_Exercise:_ Scan the records below for the line containing "C=256, KC=2, H3=4." and the line containing "does not arise.". Copy both, plus every line between, exactly.

(Items from a dataset)
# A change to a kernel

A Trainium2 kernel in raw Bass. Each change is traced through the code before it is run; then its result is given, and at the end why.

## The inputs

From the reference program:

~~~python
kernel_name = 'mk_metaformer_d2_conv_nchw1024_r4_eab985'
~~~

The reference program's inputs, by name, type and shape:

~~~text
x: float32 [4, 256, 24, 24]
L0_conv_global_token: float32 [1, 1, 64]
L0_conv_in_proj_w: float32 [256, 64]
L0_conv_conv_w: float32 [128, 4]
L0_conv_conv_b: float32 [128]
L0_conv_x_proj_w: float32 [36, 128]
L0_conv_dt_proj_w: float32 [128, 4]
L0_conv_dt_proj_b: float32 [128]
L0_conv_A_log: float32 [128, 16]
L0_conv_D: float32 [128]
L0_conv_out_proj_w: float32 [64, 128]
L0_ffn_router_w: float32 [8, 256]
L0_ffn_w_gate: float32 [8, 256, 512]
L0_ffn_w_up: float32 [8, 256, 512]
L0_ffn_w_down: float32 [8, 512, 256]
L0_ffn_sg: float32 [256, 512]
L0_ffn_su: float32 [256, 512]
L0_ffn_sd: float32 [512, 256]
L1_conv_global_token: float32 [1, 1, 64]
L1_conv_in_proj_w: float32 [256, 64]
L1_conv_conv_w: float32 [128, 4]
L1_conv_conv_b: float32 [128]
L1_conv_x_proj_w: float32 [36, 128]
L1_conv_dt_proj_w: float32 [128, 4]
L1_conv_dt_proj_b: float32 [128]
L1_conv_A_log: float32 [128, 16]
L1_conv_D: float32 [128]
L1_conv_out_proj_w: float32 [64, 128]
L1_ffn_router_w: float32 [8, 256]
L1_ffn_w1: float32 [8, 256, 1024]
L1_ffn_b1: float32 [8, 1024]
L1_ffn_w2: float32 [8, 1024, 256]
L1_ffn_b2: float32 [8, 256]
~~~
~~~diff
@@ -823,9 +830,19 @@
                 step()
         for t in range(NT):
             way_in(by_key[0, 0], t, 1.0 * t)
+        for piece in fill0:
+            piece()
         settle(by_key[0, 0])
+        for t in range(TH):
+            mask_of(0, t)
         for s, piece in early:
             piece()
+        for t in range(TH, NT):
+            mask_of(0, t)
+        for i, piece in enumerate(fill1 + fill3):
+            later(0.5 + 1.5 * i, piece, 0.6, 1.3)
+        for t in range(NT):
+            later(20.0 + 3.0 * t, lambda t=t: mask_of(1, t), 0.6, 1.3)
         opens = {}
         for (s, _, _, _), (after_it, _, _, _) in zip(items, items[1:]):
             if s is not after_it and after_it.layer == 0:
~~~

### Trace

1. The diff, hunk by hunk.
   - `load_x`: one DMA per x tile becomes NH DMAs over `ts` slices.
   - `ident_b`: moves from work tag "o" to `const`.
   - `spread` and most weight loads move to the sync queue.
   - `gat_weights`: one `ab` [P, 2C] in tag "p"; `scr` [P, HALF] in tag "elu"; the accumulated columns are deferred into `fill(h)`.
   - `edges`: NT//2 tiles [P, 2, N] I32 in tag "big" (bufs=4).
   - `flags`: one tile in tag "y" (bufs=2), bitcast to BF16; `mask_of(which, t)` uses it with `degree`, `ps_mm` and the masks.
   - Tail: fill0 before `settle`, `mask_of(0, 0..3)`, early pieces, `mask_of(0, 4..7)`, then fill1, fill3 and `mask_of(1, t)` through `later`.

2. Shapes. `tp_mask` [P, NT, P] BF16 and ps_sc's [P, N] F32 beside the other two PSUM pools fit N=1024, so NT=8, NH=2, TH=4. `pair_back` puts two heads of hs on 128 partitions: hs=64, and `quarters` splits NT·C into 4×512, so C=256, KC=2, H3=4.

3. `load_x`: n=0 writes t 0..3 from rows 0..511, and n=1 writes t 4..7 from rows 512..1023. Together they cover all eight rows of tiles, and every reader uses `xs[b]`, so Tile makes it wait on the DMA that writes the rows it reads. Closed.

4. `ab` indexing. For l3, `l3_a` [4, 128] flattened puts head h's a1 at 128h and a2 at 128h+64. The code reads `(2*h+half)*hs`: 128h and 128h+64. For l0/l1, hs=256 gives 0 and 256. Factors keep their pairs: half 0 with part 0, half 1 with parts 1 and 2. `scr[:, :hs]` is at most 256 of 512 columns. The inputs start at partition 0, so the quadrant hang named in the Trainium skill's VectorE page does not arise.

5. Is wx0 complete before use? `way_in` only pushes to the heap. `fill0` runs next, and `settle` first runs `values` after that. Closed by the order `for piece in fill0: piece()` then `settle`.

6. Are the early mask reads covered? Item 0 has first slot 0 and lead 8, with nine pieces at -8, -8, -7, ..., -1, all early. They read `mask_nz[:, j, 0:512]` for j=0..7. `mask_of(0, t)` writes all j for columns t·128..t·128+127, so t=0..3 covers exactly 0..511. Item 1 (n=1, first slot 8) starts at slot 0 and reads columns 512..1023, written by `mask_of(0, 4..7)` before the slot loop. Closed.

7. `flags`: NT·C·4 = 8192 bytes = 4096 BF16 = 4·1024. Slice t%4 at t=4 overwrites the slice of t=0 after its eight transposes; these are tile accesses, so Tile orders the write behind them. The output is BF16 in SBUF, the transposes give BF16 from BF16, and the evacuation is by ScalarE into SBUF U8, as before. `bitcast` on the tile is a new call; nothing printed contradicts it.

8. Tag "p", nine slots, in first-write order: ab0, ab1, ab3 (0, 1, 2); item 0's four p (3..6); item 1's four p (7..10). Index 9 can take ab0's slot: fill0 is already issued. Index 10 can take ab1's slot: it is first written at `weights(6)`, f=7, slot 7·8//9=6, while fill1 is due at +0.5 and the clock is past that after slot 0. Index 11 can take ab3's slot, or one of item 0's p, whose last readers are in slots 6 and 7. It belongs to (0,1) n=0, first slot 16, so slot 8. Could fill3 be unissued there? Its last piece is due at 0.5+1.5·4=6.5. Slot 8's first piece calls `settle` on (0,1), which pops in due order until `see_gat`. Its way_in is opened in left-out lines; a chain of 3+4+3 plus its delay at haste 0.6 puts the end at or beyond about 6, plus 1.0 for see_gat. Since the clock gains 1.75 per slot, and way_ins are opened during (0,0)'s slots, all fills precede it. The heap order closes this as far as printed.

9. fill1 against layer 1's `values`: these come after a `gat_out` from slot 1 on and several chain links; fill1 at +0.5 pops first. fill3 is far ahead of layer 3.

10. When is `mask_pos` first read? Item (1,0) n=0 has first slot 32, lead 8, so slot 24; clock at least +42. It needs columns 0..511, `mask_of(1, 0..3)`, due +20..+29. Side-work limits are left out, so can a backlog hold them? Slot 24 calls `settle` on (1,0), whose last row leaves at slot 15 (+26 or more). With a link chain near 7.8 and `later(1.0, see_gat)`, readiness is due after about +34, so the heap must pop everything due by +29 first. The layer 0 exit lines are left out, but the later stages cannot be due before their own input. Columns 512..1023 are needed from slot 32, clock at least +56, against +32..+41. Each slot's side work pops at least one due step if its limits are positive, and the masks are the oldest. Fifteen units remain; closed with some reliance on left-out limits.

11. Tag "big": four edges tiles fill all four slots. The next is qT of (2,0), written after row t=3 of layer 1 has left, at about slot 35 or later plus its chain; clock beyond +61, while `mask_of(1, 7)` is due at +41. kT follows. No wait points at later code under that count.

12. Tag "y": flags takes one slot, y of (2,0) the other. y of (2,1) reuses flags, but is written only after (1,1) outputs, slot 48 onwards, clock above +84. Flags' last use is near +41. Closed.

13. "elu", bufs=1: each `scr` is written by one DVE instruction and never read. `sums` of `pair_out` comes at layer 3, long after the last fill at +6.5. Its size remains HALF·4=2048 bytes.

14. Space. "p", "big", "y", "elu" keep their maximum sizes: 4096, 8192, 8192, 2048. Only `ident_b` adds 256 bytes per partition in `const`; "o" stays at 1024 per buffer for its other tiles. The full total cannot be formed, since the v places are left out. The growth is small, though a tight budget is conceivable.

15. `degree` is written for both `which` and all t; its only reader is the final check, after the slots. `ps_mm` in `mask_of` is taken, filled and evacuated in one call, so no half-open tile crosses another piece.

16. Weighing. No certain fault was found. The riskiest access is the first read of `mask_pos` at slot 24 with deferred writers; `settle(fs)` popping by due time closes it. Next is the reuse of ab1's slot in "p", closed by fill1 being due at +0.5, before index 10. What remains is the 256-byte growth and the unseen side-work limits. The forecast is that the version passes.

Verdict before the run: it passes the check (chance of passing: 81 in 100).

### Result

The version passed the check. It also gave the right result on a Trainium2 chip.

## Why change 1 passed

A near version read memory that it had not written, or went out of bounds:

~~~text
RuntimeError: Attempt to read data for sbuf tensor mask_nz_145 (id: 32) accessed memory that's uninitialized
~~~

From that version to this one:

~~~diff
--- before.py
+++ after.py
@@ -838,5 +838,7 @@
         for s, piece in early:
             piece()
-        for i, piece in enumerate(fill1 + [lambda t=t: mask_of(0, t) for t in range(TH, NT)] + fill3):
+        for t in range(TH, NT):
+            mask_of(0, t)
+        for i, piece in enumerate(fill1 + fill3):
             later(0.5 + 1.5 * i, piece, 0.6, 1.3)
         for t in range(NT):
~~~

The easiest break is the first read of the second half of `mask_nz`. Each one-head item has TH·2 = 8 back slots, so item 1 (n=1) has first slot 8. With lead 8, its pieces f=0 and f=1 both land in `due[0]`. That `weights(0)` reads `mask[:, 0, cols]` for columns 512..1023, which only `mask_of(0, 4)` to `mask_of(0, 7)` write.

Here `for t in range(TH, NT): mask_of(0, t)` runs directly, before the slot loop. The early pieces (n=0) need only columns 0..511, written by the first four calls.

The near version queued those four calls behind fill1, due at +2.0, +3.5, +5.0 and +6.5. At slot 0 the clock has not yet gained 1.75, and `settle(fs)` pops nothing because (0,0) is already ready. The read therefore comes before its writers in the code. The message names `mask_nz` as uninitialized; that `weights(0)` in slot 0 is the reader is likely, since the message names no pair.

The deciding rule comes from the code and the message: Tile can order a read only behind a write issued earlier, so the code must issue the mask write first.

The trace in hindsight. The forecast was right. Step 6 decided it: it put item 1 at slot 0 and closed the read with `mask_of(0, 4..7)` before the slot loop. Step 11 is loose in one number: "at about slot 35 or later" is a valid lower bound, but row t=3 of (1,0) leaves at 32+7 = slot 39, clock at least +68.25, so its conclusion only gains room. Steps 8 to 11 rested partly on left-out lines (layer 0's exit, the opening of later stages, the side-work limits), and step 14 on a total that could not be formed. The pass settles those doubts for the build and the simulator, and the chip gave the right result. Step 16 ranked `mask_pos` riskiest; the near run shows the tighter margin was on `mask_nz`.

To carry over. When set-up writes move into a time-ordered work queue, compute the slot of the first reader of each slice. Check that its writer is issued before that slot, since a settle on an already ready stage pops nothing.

_Your solution:_
2. Shapes. `tp_mask` [P, NT, P] BF16 and ps_sc's [P, N] F32 beside the other two PSUM pools fit N=1024, so NT=8, NH=2, TH=4. `pair_back` puts two heads of hs on 128 partitions: hs=64, and `quarters` splits NT·C into 4×512, so C=256, KC=2, H3=4.

3. `load_x`: n=0 writes t 0..3 from rows 0..511, and n=1 writes t 4..7 from rows 512..1023. Together they cover all eight rows of tiles, and every reader uses `xs[b]`, so Tile makes it wait on the DMA that writes the rows it reads. Closed.

4. `ab` indexing. For l3, `l3_a` [4, 128] flattened puts head h's a1 at 128h and a2 at 128h+64. The code reads `(2*h+half)*hs`: 128h and 128h+64. For l0/l1, hs=256 gives 0 and 256. Factors keep their pairs: half 0 with part 0, half 1 with parts 1 and 2. `scr[:, :hs]` is at most 256 of 512 columns. The inputs start at partition 0, so the quadrant hang named in the Trainium skill's VectorE page does not arise.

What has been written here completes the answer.